It is jarring to watch Woodrow Wilson and his cronies try to persuade a psychiatrist to declare Alice Paul insane so that she could be permanently institutionalized. And it is inspiring to watch the doctor refuse. Alice Paul was strong, he said, and brave. That didn’t make her crazy. The doctor admonished the men: “Courage in women is often mistaken for insanity”.

www.thrivingnow.com/for/Rick/night-of-...

www.heraldtribune.com/article/20071014... www.heraldtribune.com/article/20071014/O...

www.girlposse.com/talk_talk_talk/privi... www.girlposse.com/talk_talk_talk/privile...

www.medinadems.org/ht/d/sp/i/139859/pi...
Eight answers:
tribeca_belle
2008-09-18 10:38:07 UTC
I'm voting and I always vote because I realize how hard-fought the battle was for women's suffrage and for the right of African Americans to vote.
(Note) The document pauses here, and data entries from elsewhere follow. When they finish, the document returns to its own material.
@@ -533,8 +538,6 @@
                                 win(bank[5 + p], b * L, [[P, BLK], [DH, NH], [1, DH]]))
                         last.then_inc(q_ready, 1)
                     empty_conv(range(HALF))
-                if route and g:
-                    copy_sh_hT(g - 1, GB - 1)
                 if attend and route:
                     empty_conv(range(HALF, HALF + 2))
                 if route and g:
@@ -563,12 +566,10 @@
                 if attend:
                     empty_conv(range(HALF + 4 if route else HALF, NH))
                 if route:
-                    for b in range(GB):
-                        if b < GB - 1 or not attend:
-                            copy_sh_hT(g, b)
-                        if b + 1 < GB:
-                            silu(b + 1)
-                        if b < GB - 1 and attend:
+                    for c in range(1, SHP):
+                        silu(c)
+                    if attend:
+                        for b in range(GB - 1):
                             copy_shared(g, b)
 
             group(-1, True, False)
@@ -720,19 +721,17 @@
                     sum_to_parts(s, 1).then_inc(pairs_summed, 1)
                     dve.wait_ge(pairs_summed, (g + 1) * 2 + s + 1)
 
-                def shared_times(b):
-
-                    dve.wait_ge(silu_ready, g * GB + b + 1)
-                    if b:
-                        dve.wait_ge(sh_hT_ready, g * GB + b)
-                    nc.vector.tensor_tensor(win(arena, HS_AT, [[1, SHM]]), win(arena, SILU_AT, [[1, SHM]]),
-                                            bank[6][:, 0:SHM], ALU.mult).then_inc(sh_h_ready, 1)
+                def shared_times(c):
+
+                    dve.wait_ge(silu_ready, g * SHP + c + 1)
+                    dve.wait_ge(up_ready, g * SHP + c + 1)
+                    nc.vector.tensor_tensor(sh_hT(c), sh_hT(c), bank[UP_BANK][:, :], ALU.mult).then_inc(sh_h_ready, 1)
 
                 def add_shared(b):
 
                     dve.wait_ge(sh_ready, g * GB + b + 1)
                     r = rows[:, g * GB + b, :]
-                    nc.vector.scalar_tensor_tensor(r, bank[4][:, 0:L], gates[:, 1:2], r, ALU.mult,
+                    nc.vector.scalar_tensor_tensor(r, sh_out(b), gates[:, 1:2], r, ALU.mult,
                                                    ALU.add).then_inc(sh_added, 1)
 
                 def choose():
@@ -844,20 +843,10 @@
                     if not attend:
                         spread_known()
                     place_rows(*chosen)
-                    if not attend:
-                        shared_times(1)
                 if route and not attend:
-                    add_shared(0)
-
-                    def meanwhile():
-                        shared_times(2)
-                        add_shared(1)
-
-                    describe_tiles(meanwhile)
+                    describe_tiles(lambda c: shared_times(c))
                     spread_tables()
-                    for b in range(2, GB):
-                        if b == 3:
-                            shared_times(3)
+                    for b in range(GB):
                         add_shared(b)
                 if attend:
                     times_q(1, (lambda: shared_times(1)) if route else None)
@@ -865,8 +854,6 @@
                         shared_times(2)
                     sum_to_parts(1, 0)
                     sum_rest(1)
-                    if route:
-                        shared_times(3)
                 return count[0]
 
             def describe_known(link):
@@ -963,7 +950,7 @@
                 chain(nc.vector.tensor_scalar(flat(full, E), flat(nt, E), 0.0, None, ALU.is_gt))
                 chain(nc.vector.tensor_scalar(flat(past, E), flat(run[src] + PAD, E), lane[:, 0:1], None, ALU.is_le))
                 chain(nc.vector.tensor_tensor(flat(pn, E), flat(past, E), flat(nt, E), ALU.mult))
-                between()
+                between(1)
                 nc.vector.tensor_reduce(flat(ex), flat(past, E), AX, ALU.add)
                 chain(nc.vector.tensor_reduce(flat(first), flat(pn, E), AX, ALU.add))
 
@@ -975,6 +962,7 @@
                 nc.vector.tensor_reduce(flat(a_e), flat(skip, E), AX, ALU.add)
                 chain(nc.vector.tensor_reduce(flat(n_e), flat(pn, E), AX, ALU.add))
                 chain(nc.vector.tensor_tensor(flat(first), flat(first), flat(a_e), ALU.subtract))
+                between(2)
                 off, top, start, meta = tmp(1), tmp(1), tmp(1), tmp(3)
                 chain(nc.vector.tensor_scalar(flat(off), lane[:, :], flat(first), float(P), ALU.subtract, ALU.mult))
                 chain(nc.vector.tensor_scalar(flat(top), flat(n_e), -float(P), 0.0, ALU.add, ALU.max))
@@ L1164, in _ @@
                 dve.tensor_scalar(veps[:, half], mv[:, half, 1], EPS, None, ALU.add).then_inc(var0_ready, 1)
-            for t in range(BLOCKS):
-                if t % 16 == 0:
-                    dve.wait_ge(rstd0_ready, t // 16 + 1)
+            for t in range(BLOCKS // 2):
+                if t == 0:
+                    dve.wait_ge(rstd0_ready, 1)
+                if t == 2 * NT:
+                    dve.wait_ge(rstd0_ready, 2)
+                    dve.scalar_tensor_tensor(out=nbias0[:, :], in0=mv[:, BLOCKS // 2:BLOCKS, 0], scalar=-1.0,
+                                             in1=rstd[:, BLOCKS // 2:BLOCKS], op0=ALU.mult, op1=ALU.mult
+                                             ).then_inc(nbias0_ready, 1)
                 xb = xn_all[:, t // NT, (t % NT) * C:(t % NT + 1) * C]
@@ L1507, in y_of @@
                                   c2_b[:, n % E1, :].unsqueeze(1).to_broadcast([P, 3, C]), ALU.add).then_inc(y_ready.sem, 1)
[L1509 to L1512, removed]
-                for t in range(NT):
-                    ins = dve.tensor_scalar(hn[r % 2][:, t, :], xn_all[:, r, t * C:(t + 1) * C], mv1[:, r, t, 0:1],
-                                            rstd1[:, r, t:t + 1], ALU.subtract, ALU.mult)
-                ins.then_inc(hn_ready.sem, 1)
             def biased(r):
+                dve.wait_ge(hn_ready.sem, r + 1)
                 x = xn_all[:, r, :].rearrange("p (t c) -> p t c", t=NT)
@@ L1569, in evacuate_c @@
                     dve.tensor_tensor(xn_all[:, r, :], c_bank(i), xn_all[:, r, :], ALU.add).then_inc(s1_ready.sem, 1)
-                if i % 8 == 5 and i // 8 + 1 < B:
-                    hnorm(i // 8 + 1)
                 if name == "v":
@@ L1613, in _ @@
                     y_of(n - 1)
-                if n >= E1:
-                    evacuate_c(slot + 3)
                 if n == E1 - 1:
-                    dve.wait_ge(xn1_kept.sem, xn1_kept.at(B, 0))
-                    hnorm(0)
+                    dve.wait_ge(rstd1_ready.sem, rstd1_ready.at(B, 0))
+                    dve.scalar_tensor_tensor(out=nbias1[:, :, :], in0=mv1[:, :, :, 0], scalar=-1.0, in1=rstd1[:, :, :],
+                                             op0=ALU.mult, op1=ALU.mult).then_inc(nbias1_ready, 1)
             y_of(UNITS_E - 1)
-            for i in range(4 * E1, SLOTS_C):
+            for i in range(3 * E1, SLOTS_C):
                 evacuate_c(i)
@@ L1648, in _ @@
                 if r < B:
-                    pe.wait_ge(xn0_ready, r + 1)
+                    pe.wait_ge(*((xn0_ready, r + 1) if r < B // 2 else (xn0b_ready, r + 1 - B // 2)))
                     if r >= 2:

I supported Hillary but I'm voting for Obama, partially because in all of those previous voting battles, conservatives opposed our rights. Maintaining the status quo was always more important to them than the individual rights of many American citizens.
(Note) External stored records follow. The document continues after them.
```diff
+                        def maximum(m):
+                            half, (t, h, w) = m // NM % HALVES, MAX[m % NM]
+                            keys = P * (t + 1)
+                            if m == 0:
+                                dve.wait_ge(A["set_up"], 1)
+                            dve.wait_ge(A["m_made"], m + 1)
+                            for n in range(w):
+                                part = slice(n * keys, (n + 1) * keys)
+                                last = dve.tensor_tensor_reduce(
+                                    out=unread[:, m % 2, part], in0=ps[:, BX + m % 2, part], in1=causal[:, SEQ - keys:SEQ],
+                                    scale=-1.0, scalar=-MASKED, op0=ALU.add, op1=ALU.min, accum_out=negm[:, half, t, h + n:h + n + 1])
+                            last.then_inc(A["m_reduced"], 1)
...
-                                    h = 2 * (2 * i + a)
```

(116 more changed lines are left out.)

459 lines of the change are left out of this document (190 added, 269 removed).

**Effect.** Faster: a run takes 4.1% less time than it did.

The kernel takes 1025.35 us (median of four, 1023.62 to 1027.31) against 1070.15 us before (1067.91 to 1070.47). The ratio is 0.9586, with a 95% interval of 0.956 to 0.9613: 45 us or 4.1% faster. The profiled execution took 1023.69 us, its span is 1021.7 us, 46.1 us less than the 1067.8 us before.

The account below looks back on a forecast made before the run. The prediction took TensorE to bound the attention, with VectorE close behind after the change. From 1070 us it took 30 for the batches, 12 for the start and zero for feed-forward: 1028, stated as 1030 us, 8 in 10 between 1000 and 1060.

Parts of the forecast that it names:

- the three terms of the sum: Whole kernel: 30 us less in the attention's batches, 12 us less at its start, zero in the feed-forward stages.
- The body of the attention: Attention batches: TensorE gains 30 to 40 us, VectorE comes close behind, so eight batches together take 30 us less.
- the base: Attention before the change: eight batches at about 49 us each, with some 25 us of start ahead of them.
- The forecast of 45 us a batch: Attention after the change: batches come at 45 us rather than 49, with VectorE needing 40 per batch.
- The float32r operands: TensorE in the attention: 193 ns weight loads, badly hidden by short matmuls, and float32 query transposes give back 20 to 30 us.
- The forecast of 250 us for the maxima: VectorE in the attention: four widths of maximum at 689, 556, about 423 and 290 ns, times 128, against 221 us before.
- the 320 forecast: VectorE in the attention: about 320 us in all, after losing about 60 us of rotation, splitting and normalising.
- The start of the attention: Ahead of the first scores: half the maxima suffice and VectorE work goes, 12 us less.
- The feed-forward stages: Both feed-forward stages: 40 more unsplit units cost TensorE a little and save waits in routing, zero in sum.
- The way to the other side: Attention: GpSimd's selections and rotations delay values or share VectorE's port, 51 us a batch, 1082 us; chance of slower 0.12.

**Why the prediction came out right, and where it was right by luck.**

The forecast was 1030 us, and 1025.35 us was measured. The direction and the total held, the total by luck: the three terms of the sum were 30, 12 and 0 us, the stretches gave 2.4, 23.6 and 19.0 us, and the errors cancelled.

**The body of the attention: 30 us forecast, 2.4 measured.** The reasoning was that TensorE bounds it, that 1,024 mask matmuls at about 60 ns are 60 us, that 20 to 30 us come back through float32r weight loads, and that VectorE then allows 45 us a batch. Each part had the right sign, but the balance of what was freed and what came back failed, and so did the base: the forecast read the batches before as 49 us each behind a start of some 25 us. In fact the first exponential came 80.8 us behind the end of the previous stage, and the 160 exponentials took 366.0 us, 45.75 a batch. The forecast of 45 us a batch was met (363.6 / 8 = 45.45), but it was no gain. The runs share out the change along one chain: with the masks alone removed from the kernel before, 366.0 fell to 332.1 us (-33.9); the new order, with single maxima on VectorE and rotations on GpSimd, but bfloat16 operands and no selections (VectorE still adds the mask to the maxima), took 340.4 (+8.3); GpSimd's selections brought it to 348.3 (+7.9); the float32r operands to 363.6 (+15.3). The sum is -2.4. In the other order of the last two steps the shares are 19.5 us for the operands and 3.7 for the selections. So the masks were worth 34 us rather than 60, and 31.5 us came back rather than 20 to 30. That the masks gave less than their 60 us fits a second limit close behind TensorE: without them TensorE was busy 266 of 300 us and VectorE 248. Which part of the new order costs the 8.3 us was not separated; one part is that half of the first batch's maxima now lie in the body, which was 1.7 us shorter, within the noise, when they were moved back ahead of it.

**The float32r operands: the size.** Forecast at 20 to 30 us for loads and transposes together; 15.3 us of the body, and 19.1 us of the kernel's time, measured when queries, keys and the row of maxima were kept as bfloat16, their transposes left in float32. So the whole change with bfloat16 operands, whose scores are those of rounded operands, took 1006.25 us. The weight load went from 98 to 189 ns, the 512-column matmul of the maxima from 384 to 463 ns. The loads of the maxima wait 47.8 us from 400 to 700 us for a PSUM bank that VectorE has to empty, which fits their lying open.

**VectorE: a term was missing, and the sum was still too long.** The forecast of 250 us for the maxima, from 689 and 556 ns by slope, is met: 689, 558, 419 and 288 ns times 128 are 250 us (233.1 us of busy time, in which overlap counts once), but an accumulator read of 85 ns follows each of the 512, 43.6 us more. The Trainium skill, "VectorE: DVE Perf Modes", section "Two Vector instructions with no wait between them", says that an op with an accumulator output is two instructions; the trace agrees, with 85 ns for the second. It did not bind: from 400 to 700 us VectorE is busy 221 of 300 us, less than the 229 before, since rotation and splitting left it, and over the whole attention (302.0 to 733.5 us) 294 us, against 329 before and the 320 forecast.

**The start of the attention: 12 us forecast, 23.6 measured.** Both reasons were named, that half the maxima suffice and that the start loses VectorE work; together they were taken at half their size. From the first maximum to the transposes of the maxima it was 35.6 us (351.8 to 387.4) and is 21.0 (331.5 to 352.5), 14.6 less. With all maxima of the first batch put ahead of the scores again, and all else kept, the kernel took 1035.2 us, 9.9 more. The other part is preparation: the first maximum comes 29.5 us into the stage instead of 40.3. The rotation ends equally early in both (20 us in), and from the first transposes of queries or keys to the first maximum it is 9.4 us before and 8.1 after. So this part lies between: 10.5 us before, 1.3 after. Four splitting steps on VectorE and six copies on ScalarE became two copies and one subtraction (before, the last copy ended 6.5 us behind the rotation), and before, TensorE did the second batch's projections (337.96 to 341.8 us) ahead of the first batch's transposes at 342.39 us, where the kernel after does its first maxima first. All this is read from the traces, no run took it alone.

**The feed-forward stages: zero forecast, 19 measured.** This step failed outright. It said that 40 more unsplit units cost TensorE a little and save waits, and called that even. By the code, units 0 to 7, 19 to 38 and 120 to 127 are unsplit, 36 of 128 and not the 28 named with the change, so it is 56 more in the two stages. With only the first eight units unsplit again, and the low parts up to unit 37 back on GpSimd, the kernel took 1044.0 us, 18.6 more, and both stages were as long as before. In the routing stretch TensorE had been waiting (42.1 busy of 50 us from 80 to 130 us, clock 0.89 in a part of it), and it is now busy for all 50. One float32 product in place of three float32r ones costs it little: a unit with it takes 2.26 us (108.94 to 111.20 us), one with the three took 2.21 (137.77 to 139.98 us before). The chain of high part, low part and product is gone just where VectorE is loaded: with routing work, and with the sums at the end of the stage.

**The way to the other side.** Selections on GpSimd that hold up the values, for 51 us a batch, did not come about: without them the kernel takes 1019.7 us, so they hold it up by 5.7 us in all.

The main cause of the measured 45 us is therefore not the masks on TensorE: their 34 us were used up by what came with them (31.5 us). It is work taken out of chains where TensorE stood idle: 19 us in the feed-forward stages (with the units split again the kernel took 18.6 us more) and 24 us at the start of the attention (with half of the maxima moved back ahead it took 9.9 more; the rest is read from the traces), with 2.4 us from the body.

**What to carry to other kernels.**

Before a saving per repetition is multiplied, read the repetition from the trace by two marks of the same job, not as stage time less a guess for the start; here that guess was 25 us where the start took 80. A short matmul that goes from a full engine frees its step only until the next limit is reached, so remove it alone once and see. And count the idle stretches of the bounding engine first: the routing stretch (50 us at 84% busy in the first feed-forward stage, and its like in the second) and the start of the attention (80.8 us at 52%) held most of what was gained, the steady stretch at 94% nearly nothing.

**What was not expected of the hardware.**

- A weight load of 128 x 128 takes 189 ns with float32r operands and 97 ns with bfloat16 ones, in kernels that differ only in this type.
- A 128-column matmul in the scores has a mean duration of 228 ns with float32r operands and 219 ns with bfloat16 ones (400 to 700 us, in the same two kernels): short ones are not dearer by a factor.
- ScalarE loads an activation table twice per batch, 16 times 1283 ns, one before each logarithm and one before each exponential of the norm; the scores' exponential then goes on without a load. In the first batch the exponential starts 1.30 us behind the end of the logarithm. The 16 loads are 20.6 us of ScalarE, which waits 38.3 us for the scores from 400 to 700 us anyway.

Thanks for pointing out that film.
ColleenIsBack
2008-09-18 10:36:14 UTC
No, not at all. If one cares about the country and the candidate one supports in the primaries doesn't get the nomination, does it make any sense to sit home on election day and sulk? Of course not. What makes sense is to go out and vote for the candidate that agrees most with the candidate that I supported. That is why the overwhelming majority of women that supported Hillary are voting for Obama. It is the only sensible alternative in this election.
Gorgeoustxwoman2013
2008-09-18 10:34:21 UTC
I am a life-long liberal democrat and I have always voted, since my very first election. I voted for Ford. I voted for Reagan twice. I have never voted for anyone named Bush. Ann Richards would have made a great President, in my opinion.
Holy Cow!
2008-09-18 10:43:30 UTC
I second Gorgeous Texas. I wish Ann Richards could have been president.
john c
2008-09-18 10:38:01 UTC
What would those brave woman think about all the women 43 years later who voted for Kennedy because he was more handsome than Nixon?
2008-09-18 18:10:34 UTC
The Religious Right will destroy our nation...ever see the movie " V for Vendetta" nuff said



or the movie " Children of Men"..double nuff said
lujan
2016-10-03 13:56:06 UTC
i'm vote casting for Romney and it has no longer something to do with abortion which may be the least of all human beings's concerns at this point. Romney is prevalent with of the thank you to restoration the economy, he's prevalent with of the thank you to stability the cheap which capacity getting rid of reckless spending. He huge into coaching his state is #a million national in the two English and Math for years something this u . s . a . so desperately desires. He is prevalent with of the thank you to create jobs. those themes are the precise opposite of what Obama has carried out and seem the place we are. Abortion is the least of my situation. to no longer point out Romney has stated that he's advantageous with abortion in severe situations alongside with rape, incest and probability to the mummy yet, there are thank you to a lot of human beings utilising abortion as a beginning administration technique.
notyou311
2008-09-18 10:35:08 UTC
It is stupid and unpatriotic not to vote. People died to give you that privilege. If you were denied the right to vote, you would be furious.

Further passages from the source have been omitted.